Understanding and Managing Symptom Clusters: Insights for Oncology Nurses


Oncology nurses can help optimize quality of life in patients by addressing interrelated symptom clusters.

Amanda Brink, DNP, APRN, FNP-BC, AOCNP

Amanda Brink, DNP, APRN, FNP-BC, AOCNP

In oncology care, patients often experience a multitude of symptoms due to both their disease process and its treatment, significantly impacting their quality of life and potentially affecting treatment outcomes. Rather than occurring in isolation, some symptoms frequently present as interrelated groups known as symptom clusters.

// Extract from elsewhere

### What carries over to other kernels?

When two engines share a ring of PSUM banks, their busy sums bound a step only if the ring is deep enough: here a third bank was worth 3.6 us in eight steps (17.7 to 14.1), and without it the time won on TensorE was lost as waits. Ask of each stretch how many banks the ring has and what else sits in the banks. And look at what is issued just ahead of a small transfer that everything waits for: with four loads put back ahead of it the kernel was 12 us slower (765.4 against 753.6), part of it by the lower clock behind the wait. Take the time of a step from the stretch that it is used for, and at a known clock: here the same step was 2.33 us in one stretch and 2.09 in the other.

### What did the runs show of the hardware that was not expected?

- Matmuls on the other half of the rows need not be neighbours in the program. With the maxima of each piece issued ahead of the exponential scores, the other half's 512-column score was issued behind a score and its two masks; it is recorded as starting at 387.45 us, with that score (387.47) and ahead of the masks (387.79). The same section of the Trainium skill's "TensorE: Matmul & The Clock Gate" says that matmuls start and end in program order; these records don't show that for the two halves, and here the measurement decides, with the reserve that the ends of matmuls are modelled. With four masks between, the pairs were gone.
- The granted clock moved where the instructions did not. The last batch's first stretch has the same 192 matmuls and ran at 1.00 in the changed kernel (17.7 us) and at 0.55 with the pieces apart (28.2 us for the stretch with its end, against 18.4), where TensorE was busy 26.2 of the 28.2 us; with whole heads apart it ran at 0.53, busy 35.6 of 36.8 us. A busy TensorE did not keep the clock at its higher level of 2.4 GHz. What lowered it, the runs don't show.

Some examples of symptom clusters include:

  • Pain, fatigue, and sleep disturbance: Pain can disrupt sleep, leading to fatigue, which in turn can exacerbate pain.
  • Nausea, vomiting, and appetite loss: Often associated with chemotherapy, this cluster can lead to severe weight loss and nutritional deficiencies.
  • Depression, anxiety, and cognitive dysfunction: Emotional and cognitive symptoms frequently co-occur, affecting patients' mental health and their ability to process information and make decisions.

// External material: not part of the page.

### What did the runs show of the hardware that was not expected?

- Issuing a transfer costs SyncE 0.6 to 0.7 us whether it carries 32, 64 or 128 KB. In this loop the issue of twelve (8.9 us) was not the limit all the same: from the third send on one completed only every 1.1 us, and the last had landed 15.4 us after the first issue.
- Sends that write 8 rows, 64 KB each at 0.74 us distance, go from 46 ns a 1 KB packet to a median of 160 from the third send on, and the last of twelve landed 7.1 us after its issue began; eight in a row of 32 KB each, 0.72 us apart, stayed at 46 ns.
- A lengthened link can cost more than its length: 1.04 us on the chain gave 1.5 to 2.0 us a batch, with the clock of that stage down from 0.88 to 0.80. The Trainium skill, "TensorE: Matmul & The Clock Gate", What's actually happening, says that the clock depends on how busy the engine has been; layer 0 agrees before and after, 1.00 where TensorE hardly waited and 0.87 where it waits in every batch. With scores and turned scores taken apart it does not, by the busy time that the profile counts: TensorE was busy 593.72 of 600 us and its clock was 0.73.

Recent studies presented at the 49th Oncology Nursing Society (ONS) Congress have shed light on the complexities of symptom clusters and the unique challenges faced by different patient populations. One study, presented by Kristine Kwekkeboom, Ph.D., RN, FAAN, demonstrated the feasibility of a nurse-coordinated approach to managing symptom clusters, emphasizing the need for self-management strategies that address multiple symptoms simultaneously. This approach highlighted the high self-management burden on patients and families, urging the development of interventions targeting co-occurring symptoms to ease this burden.1

Another study presented by Lisa Morse, MS, RN, AGCNS-BC, focused on older patients with cancer, revealing that inconsistent symptom clusters—such as physical and cognitive fatigue, chemotherapy-related toxicities, and gastrointestinal symptoms—may be influenced by aging processes and treatment variations compared to younger patients. The study underscored the importance of routine symptom assessments and tailored interventions for both age groups, noting that older patients often experience a higher symptom burden due to comorbidities and other age-related factors.2-3

For oncology nurses, understanding these findings is crucial for improving patient care. By recognizing the interrelated nature of symptoms and employing comprehensive assessment and management strategies, nurses can significantly enhance the quality of life for their patients. This article outlines some practical approaches for managing these complex symptom interactions in oncology care.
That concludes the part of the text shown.